WORK ITEM
The answer must be every line from the entries below that includes "check".

==== DATA RECORDS

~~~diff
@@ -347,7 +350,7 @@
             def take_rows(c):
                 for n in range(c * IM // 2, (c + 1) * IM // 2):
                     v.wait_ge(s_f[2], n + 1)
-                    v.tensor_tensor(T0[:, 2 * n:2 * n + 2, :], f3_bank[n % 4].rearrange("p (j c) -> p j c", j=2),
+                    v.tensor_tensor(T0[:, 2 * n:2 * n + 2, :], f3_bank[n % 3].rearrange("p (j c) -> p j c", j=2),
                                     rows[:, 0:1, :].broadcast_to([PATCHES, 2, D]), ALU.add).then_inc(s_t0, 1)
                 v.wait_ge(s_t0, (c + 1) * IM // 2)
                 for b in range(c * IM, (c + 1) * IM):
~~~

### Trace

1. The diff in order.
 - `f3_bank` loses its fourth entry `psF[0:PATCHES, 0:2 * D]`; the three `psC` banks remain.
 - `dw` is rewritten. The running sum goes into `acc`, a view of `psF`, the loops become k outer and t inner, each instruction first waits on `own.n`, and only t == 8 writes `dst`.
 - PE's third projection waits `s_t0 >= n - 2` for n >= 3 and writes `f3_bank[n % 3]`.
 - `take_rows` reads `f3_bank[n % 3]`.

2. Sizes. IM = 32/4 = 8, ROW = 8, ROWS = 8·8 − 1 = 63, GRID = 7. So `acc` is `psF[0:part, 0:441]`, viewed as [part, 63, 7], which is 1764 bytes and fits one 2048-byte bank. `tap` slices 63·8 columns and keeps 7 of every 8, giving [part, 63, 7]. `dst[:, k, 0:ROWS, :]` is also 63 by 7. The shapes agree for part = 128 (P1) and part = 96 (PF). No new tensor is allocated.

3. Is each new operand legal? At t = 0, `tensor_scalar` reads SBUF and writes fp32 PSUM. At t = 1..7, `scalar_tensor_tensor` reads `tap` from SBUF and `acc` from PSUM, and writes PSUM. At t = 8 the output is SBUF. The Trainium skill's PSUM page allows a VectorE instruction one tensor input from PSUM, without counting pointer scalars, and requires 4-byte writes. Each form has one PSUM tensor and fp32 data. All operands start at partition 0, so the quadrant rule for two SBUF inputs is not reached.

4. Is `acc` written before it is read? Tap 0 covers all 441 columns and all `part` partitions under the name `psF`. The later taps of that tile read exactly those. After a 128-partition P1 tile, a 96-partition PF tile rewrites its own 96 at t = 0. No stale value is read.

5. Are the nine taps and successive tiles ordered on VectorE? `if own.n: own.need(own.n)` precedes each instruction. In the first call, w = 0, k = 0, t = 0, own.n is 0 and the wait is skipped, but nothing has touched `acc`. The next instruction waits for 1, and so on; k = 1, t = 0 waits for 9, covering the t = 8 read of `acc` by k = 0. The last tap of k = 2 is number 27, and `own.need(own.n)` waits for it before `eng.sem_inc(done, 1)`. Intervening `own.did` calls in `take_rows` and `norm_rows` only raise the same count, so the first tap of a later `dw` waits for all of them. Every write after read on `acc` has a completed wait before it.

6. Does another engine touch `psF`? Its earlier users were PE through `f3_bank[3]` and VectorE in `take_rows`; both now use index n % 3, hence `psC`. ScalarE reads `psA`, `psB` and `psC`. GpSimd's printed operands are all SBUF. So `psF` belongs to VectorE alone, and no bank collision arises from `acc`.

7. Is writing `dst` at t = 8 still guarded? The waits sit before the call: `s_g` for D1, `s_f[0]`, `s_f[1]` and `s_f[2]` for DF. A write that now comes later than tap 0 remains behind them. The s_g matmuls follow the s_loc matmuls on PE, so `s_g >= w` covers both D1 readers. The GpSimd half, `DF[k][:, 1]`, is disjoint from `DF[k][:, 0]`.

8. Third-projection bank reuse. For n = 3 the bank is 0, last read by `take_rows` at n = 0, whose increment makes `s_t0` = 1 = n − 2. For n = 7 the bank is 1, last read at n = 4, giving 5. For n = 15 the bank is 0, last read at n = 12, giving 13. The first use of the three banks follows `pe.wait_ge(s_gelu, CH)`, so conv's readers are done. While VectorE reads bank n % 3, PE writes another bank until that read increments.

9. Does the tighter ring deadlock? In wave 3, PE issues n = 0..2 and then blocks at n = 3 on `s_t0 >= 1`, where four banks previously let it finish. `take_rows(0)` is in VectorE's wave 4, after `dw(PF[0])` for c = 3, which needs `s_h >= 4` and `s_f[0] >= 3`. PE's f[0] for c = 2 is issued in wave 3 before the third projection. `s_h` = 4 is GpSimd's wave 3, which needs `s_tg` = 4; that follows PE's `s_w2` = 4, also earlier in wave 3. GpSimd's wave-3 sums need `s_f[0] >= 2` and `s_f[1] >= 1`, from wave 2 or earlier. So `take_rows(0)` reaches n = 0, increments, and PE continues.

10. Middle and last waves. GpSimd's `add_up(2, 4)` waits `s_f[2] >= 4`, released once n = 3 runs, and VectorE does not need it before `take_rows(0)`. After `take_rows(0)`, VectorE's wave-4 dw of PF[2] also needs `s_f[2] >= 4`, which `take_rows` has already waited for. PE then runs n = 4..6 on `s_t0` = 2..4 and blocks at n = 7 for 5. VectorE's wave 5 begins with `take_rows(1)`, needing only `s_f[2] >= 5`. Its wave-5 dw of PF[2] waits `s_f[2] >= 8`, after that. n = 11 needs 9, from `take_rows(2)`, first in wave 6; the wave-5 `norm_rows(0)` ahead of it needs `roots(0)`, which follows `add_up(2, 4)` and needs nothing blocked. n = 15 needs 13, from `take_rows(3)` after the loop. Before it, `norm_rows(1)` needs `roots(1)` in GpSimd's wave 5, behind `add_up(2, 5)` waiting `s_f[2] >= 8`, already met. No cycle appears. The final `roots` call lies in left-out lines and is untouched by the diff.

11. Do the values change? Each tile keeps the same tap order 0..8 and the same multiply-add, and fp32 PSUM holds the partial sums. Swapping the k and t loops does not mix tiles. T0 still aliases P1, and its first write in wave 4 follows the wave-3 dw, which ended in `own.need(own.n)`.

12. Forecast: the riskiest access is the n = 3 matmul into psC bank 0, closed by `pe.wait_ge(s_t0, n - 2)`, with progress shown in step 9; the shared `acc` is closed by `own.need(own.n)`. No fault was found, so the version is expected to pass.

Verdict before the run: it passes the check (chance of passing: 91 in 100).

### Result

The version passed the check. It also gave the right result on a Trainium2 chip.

========

EXPECTED ANSWER
Verdict before the run: it passes the check (chance of passing: 91 in 100).
The version passed the check. It also gave the right result on a Trainium2 chip.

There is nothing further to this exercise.